Exercise requirements = Which lines of the entries below run from the one holding "- what bounds" to the one holding "- when tile", inclusive? Set down exactly those lines and no others.

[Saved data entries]
┌──

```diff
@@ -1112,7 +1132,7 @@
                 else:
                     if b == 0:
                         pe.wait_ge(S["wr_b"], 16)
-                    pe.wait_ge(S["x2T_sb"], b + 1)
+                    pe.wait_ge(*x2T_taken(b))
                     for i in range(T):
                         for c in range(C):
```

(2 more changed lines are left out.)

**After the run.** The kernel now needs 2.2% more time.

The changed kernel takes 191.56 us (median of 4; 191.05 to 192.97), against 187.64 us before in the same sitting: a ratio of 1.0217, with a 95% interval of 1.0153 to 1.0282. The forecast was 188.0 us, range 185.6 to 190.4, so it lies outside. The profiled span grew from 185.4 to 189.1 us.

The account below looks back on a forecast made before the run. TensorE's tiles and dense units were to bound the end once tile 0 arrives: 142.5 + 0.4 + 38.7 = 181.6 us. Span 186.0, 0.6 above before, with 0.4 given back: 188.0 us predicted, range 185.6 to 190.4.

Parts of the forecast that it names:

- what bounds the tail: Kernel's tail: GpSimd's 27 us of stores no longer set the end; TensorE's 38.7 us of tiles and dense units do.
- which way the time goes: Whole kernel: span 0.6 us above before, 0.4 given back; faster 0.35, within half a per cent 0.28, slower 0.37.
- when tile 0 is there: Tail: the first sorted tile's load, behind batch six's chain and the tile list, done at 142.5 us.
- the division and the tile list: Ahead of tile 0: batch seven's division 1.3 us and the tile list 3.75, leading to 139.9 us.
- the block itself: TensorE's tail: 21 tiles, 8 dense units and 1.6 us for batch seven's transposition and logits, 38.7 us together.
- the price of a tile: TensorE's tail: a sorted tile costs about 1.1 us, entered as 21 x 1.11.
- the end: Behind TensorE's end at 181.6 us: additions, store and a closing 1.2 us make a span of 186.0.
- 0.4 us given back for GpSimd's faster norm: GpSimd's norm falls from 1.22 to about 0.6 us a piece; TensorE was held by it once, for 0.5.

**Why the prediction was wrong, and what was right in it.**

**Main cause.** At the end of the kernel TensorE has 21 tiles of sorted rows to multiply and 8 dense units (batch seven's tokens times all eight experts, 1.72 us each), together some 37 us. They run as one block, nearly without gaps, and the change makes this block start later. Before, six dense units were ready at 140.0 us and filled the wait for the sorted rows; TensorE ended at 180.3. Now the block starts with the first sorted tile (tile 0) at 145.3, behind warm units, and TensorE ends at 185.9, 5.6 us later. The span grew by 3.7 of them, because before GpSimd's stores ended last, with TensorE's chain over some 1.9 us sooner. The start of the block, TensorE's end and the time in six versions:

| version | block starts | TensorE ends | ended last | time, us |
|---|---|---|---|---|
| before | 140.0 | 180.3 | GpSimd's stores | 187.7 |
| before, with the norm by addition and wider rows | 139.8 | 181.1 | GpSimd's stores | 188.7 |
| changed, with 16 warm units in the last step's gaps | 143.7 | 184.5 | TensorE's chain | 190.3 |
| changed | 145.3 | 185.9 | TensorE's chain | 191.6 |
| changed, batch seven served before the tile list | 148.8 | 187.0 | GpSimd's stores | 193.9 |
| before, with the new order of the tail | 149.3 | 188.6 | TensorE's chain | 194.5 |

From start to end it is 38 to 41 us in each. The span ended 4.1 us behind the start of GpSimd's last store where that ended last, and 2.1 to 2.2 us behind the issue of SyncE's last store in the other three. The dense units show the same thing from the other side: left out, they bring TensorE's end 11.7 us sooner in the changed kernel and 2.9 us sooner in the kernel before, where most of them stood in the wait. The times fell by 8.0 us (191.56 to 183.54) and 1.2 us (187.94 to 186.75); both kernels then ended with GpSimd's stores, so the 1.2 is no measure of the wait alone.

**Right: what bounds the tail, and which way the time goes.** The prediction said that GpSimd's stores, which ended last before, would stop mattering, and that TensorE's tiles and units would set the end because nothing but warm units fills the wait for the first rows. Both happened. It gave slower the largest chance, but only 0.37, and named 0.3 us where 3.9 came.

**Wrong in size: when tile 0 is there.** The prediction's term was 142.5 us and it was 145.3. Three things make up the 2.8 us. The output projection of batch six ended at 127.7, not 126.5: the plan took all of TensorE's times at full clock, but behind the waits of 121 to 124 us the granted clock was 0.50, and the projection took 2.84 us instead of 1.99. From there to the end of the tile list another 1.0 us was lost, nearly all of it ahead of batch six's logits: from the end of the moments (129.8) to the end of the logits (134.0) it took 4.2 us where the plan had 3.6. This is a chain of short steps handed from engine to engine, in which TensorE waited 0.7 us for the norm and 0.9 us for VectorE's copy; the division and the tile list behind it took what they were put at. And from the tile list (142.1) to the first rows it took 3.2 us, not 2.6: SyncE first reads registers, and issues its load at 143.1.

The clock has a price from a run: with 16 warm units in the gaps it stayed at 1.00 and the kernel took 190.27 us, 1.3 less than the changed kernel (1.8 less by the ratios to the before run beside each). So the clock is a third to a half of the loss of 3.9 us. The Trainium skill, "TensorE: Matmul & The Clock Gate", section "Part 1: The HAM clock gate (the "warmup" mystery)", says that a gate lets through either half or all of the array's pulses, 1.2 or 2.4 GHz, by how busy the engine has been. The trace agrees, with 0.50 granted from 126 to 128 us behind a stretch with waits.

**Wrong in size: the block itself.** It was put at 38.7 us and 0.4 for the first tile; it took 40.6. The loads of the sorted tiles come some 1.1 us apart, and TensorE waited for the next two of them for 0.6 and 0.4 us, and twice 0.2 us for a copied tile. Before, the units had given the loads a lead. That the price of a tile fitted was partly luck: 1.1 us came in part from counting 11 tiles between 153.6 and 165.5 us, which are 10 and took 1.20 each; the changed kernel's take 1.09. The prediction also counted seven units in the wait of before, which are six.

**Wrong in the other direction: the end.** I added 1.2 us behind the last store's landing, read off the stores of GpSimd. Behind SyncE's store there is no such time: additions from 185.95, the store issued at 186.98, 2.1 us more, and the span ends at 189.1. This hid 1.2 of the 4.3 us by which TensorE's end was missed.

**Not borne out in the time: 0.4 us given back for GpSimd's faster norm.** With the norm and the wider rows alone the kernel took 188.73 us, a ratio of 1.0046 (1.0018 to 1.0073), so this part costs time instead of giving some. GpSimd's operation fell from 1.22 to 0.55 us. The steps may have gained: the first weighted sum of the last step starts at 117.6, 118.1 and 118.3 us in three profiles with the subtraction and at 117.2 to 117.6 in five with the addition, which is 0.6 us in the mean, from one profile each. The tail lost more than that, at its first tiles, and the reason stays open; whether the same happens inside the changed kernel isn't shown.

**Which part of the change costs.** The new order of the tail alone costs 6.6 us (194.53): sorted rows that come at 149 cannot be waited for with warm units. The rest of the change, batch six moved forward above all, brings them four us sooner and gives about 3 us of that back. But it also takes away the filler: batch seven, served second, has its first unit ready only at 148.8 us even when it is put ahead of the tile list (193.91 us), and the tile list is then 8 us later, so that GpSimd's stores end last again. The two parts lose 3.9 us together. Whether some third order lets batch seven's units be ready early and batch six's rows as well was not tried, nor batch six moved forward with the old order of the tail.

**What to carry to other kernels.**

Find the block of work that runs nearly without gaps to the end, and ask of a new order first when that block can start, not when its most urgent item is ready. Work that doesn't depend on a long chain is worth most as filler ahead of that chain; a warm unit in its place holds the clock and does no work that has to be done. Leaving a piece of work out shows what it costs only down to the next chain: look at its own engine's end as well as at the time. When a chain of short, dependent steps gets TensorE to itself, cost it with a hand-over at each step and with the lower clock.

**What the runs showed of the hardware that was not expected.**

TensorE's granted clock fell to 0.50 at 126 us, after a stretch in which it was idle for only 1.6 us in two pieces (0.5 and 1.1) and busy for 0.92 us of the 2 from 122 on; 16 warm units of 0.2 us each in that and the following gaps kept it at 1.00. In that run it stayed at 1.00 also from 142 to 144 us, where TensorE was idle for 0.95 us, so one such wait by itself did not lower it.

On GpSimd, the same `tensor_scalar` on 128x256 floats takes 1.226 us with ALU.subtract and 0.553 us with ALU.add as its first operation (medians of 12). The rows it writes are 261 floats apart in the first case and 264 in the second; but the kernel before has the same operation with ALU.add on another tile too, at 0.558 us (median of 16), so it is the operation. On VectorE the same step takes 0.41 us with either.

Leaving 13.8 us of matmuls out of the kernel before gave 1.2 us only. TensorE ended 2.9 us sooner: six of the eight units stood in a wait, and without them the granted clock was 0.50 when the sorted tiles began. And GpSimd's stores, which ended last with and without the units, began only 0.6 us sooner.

└──

Exercise result =
- what bounds the tail: Kernel's tail: GpSimd's 27 us of stores no longer set the end; TensorE's 38.7 us of tiles and dense units do.
- which way the time goes: Whole kernel: span 0.6 us above before, 0.4 given back; faster 0.35, within half a per cent 0.28, slower 0.37.
- when tile 0 is there: Tail: the first sorted tile's load, behind batch six's chain and the tile list, done at 142.5 us.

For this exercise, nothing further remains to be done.